![]() |
Entah apa yang terpikirkan sampai tega melakukan hal tersebut. Padahal jelas, yang dilakukan oleh oknum-onum tersebut juga bagian dari pelecehan (Foto by Twitter) |
News Laskar, Opini-
Mengamati fenomena saat
ini, warganet dihebohkan oleh video penghakiman yang diduga pelaku pelecehan
seksual yang tersebar di media sosial. Diketahui, video tersebut berlokasi di
kampus Gunadarma, Depok.
Dalam banyaknya
video yang beredar, nampak jelas aksi bullying dan penganiayaan yang dilakukan
oleh oknum mahasiswa Gundar sendiri. Bahkan, terdapat juga unggahan foto yang
diduga pelaku pelecehan seksual ditelanjangi oleh massa. Jelas, ini akan
mencoreng nama baik mahasiswa dan kampus Gundar itu sendiri.
Pelecehan seksual
memang tidak bisa dibenarkan.
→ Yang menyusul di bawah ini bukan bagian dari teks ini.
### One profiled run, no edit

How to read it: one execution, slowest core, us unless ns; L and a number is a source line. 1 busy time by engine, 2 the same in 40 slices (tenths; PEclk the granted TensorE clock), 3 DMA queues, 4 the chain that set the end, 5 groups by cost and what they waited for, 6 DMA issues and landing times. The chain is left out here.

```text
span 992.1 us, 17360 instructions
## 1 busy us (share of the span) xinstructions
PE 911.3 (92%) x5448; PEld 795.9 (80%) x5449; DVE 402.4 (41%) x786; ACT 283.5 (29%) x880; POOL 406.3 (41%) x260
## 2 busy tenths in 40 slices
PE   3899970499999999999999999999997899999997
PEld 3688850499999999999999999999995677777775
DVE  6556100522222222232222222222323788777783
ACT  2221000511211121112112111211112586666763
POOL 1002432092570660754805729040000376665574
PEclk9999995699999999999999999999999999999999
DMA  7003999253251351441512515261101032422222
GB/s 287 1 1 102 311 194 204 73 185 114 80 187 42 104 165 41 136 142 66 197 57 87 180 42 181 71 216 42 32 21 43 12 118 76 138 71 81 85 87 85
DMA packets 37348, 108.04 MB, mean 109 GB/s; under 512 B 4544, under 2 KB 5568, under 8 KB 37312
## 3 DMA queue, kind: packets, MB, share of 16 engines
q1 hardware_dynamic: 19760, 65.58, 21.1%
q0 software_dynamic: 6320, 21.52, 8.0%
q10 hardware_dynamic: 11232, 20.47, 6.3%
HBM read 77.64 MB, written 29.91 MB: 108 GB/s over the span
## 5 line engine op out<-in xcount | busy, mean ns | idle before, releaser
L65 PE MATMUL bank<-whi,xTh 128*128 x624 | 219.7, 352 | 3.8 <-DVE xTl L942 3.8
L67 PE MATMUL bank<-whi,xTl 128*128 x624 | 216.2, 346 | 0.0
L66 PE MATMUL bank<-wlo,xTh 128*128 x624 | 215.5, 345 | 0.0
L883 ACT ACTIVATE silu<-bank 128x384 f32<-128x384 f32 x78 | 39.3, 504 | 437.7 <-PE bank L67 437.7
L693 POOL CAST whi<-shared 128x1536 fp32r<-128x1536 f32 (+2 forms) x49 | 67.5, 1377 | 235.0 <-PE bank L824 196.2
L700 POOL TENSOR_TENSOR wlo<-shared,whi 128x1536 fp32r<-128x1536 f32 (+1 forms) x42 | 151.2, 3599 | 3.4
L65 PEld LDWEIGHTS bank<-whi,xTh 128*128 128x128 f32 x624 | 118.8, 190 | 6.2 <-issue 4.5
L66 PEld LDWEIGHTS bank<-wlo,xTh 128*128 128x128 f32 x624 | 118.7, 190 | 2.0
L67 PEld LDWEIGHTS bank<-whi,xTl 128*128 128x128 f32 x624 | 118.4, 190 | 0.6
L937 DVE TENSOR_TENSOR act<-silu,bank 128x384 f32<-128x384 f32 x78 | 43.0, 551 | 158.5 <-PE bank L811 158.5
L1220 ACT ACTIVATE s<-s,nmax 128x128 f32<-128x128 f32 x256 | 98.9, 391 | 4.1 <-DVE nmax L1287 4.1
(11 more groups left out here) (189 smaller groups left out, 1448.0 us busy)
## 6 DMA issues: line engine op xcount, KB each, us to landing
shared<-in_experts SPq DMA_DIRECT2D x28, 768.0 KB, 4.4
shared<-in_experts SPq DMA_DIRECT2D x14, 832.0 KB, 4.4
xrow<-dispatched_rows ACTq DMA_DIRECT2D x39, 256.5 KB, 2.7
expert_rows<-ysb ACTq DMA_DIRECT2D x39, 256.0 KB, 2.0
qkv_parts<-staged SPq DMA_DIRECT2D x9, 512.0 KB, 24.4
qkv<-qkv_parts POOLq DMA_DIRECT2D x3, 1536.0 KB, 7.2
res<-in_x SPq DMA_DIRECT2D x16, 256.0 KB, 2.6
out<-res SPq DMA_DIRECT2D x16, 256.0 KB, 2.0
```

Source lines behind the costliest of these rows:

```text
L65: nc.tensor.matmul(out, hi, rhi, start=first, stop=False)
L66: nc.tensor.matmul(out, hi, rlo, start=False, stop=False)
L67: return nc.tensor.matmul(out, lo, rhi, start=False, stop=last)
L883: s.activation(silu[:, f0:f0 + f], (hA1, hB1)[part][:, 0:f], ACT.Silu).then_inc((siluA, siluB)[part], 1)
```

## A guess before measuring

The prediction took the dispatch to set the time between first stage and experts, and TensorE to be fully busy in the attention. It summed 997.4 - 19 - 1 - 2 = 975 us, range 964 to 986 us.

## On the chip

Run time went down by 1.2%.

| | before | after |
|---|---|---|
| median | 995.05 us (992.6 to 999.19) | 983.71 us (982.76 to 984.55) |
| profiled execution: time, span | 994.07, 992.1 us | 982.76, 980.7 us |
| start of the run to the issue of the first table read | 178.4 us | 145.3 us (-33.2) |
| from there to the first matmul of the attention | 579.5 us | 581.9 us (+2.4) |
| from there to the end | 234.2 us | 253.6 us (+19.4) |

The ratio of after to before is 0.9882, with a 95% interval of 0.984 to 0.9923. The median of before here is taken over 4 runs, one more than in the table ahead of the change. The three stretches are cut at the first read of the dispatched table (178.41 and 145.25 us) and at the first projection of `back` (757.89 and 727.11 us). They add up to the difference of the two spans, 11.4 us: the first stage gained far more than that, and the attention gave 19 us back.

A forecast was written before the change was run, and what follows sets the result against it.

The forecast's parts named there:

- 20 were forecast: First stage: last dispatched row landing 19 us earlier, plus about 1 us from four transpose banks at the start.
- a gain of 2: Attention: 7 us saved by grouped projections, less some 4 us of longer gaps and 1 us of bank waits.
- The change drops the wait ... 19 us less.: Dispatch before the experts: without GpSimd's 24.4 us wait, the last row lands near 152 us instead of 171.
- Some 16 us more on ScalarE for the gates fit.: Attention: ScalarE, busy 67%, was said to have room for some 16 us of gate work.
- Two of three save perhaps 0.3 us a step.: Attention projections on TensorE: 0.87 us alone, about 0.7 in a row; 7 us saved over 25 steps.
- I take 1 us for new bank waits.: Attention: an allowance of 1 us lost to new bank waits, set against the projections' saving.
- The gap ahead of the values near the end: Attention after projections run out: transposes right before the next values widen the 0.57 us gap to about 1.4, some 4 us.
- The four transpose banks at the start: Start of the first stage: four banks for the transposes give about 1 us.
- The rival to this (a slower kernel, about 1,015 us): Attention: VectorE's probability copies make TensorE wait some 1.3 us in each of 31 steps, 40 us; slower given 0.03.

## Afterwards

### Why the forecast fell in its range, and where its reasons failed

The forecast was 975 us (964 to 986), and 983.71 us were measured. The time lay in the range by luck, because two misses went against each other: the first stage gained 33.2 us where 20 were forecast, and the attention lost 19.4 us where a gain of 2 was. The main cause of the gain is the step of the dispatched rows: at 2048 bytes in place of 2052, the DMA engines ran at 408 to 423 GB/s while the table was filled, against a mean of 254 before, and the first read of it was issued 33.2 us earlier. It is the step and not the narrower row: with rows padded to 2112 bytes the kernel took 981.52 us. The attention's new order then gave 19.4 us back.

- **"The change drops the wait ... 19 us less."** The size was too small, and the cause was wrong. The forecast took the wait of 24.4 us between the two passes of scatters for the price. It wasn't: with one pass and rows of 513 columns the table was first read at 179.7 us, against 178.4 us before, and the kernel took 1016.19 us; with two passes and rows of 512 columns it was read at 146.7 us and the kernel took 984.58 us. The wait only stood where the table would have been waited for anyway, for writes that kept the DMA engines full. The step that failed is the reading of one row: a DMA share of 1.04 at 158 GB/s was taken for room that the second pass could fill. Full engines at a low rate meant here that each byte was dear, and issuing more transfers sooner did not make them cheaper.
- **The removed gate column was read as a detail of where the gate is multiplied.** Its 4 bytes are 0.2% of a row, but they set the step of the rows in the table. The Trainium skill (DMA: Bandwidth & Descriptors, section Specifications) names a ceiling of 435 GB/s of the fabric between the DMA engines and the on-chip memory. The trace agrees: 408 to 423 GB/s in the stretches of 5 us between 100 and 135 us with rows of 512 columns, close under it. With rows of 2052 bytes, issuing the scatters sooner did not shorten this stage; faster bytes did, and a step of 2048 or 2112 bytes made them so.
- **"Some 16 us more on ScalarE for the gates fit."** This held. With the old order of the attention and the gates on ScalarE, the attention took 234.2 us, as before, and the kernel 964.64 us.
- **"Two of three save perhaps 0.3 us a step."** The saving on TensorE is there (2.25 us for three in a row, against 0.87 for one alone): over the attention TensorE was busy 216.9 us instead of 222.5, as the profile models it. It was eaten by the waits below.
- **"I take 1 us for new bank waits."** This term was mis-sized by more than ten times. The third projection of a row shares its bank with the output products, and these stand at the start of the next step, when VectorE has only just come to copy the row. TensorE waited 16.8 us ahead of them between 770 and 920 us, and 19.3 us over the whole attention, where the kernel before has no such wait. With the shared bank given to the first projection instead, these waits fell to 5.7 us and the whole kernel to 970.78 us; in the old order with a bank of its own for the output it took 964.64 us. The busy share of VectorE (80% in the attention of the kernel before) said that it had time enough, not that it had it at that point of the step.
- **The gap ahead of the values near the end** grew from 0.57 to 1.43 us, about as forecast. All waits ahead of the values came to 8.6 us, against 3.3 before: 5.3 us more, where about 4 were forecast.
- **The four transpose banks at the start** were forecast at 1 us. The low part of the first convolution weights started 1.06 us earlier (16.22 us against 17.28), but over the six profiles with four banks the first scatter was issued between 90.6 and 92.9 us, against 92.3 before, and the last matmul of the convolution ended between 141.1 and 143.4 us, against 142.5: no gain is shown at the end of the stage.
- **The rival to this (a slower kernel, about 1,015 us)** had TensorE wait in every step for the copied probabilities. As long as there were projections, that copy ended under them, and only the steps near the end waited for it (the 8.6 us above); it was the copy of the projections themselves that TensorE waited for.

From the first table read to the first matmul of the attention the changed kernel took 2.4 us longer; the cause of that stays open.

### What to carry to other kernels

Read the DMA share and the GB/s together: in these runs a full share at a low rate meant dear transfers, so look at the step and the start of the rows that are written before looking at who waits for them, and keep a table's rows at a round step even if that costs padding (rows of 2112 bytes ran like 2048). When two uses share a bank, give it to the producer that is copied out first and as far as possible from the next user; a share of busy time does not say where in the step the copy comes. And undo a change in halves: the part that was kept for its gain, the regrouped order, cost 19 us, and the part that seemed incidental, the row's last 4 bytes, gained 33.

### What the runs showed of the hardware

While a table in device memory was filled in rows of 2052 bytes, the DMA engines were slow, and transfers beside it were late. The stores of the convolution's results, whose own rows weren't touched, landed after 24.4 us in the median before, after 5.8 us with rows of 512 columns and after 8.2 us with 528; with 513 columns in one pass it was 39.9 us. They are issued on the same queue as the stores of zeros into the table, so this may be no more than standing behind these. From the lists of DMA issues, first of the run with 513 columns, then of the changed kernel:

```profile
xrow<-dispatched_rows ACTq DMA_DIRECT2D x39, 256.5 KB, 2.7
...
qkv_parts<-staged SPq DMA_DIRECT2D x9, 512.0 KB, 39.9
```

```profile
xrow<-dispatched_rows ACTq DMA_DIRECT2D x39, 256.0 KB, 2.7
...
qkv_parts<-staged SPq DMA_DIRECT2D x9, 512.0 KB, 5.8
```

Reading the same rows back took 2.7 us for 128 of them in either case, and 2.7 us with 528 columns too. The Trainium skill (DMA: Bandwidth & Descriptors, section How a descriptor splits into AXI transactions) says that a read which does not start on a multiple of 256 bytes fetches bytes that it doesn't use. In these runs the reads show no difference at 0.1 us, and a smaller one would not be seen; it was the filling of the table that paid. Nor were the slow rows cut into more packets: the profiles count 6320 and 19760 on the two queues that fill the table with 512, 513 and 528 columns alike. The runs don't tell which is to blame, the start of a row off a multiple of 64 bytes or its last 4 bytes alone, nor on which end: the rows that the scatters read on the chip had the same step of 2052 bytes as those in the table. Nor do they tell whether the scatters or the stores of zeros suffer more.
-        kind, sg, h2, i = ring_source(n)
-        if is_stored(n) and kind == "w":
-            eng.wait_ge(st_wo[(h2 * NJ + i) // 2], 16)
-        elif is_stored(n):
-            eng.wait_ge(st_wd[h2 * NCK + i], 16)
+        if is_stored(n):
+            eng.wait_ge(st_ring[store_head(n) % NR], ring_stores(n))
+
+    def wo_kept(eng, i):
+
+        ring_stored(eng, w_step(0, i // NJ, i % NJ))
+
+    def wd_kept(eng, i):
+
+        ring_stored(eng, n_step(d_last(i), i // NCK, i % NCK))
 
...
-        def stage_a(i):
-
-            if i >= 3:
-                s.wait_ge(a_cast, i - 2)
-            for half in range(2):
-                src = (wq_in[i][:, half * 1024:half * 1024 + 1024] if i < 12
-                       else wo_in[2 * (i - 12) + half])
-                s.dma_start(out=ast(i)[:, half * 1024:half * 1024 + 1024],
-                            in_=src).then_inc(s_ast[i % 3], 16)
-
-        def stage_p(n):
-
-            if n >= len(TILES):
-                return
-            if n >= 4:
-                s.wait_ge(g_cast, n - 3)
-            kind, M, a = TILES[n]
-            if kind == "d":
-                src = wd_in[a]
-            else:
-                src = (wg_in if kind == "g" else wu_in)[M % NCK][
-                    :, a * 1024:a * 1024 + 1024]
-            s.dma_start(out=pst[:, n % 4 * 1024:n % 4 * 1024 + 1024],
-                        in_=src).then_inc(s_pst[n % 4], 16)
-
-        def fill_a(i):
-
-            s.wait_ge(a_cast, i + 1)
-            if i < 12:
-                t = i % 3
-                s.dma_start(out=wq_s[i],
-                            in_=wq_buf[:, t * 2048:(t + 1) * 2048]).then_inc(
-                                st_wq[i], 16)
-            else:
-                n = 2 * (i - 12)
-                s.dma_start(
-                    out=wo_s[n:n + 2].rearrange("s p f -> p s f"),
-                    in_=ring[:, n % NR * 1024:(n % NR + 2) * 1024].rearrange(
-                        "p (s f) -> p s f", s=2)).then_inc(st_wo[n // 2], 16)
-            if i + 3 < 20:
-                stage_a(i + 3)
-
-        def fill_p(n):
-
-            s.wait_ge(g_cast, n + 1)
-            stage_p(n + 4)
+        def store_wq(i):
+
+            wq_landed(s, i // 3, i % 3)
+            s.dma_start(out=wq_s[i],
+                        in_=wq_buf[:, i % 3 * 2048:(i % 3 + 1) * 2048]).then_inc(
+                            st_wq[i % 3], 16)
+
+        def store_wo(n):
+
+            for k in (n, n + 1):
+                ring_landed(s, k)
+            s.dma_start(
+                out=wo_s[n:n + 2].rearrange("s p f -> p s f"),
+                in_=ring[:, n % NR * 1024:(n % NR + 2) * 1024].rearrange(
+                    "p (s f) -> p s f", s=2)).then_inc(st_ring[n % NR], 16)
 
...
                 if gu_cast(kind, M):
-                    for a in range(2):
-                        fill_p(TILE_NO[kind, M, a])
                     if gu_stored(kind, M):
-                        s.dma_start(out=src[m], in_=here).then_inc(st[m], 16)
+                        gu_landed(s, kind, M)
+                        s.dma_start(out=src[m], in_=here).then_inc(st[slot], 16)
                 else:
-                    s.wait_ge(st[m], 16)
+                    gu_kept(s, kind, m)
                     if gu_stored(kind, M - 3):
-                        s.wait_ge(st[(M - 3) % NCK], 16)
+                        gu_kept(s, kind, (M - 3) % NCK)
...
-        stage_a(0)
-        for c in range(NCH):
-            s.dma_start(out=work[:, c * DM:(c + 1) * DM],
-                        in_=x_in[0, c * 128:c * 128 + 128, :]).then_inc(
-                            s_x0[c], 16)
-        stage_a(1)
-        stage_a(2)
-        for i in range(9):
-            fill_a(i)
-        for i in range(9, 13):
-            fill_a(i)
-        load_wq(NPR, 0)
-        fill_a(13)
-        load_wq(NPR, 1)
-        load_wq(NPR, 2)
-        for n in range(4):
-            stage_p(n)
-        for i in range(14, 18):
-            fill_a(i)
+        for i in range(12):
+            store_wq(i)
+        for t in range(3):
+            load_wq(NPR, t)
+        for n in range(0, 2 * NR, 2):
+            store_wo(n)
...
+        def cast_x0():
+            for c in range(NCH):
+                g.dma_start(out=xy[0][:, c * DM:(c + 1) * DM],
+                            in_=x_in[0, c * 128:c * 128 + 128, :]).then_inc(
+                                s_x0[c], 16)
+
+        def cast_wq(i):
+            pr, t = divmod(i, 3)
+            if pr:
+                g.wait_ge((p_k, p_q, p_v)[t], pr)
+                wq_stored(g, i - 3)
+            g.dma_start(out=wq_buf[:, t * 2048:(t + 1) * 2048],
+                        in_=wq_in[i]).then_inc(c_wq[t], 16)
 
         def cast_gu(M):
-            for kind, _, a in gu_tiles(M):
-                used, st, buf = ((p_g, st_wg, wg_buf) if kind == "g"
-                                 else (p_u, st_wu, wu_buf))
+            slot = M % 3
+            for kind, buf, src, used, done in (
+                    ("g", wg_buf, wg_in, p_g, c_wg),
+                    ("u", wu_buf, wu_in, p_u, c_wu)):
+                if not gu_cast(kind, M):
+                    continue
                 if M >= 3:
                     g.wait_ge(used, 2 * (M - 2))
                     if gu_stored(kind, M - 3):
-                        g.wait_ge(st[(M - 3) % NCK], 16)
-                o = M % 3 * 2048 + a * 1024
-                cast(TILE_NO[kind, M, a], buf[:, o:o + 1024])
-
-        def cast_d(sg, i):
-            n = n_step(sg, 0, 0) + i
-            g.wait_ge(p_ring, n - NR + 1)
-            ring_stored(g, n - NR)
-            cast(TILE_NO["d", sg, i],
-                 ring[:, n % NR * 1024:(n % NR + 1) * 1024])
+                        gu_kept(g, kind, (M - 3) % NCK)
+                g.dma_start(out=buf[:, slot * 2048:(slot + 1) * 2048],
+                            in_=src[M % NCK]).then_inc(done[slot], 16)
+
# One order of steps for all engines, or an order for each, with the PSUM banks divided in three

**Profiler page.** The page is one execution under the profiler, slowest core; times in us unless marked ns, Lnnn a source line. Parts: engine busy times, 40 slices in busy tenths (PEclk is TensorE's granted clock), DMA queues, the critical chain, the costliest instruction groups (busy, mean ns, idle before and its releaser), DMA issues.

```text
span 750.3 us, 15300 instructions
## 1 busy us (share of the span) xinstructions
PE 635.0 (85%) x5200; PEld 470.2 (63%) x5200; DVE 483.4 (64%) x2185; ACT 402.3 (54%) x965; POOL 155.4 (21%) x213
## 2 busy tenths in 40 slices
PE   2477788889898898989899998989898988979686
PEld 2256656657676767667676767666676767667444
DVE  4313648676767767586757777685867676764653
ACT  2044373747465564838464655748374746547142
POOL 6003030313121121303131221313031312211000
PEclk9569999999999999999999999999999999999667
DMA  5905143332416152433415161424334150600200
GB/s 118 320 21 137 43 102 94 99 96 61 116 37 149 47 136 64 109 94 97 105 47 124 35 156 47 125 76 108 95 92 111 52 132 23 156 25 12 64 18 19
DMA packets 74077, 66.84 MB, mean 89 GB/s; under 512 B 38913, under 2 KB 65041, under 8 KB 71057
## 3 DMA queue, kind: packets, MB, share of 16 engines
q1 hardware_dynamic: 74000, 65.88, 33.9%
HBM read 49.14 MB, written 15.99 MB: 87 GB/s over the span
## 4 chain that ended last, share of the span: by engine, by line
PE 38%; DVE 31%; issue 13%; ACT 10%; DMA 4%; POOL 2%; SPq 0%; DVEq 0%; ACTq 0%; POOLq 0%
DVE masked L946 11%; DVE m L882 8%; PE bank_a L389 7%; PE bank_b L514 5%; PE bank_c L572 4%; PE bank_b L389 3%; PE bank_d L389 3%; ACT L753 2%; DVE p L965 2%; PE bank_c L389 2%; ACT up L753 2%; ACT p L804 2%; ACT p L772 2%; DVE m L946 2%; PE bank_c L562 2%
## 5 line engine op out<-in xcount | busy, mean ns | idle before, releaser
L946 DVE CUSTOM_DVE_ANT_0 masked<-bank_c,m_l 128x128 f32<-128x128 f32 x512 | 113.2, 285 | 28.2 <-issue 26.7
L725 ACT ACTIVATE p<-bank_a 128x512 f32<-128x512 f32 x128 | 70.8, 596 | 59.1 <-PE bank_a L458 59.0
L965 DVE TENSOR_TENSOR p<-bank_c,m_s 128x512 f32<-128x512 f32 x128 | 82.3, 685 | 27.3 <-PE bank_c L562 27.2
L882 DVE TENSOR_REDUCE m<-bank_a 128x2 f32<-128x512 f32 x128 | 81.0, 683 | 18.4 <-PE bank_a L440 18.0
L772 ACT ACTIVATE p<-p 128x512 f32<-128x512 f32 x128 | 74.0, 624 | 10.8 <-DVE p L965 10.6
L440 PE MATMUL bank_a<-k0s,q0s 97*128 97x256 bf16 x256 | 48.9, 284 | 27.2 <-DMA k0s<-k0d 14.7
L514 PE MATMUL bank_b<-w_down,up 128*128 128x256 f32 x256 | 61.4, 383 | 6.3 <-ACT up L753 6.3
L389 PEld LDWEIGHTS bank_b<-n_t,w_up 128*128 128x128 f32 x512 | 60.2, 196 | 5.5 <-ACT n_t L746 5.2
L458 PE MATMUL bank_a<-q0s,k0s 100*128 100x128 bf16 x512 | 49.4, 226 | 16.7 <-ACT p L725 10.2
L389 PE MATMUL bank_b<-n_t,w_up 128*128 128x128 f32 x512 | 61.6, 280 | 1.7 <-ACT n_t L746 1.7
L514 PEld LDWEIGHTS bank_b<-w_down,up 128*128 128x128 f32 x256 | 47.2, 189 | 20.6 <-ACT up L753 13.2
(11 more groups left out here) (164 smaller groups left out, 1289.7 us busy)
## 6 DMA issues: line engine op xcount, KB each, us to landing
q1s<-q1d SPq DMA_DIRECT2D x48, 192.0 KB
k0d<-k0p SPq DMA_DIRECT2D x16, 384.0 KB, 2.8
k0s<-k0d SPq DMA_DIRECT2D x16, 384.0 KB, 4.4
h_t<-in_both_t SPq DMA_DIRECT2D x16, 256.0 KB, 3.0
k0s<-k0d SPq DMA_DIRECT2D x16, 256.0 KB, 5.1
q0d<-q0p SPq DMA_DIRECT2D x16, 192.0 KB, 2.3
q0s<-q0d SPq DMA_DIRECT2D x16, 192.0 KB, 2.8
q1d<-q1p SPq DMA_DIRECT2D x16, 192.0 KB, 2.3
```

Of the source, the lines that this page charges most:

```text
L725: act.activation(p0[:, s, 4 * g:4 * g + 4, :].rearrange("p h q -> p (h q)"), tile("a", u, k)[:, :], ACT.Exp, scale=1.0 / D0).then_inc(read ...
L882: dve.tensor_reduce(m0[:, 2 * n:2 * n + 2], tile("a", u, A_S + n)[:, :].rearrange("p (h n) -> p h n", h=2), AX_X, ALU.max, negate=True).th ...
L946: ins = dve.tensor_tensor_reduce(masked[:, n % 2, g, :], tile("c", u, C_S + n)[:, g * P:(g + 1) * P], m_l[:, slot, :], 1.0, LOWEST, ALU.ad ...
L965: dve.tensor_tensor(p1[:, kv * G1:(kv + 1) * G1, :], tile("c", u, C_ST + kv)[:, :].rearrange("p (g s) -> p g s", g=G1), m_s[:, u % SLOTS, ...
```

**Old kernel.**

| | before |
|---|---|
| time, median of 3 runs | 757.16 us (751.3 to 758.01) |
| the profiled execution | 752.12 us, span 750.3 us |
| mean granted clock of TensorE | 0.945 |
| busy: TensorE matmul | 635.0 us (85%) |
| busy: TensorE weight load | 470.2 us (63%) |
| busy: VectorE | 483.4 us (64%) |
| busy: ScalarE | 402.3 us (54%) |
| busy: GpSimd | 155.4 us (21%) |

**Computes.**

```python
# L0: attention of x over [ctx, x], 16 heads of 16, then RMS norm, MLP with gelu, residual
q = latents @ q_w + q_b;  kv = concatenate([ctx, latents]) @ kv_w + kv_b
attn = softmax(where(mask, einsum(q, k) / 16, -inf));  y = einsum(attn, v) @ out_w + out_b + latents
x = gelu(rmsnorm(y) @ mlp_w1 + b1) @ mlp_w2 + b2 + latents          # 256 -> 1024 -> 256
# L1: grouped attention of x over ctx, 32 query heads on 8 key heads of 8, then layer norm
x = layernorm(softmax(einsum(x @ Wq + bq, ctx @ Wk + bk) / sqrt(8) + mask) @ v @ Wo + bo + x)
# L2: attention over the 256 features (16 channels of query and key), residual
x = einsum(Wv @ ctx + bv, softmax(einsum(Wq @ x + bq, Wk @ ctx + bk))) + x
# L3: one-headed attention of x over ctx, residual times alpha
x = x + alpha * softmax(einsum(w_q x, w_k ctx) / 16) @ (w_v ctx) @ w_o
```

Namun, menghakimi sendiri juga pun sama tidak
bisa dibenarkan. Maka seharusnya, para penegak hukum dapat berlaku yang
seadil-adilnya.
Saya terfokus
pada salah satu unggahan video yang memperlihatkan seorang mahasiswi mencekokan
sebuah air yang diduga ialah air seni. Biar bagaimanapun, air seni dipercayai
sesuatu yang menjijikan bahkan ummat muslim meyakini bahwa air tersebut
mengandung najis. Maka sungguh tak pantas suatu yang najis dan menjijikan itu
diminum oleh manusia. Nah, seorang mahasiswi tersebut memaksa oknum yang diduga
melakukan pelecehan seksual itu untuk diminum, itu jelas tak beradab.
Tak hanya itu,
ada juga unggahan foto oknum yang diduga melakukan pelecehan seksual tersebut
ditelanjangi didepan massa. Entah apa yang terpikirkan sampai tega melakukan
hal tersebut. Padahal jelas, yang dilakukan oleh oknum-onum tersebut juga
bagian dari pelecehan. Lantas, apa sebenarnya? Pelecehan vs Pelecehan?
Terlihat juga,
oknum terseut diikat pada pohon, lalu menghakiminya dengan disiram air seember.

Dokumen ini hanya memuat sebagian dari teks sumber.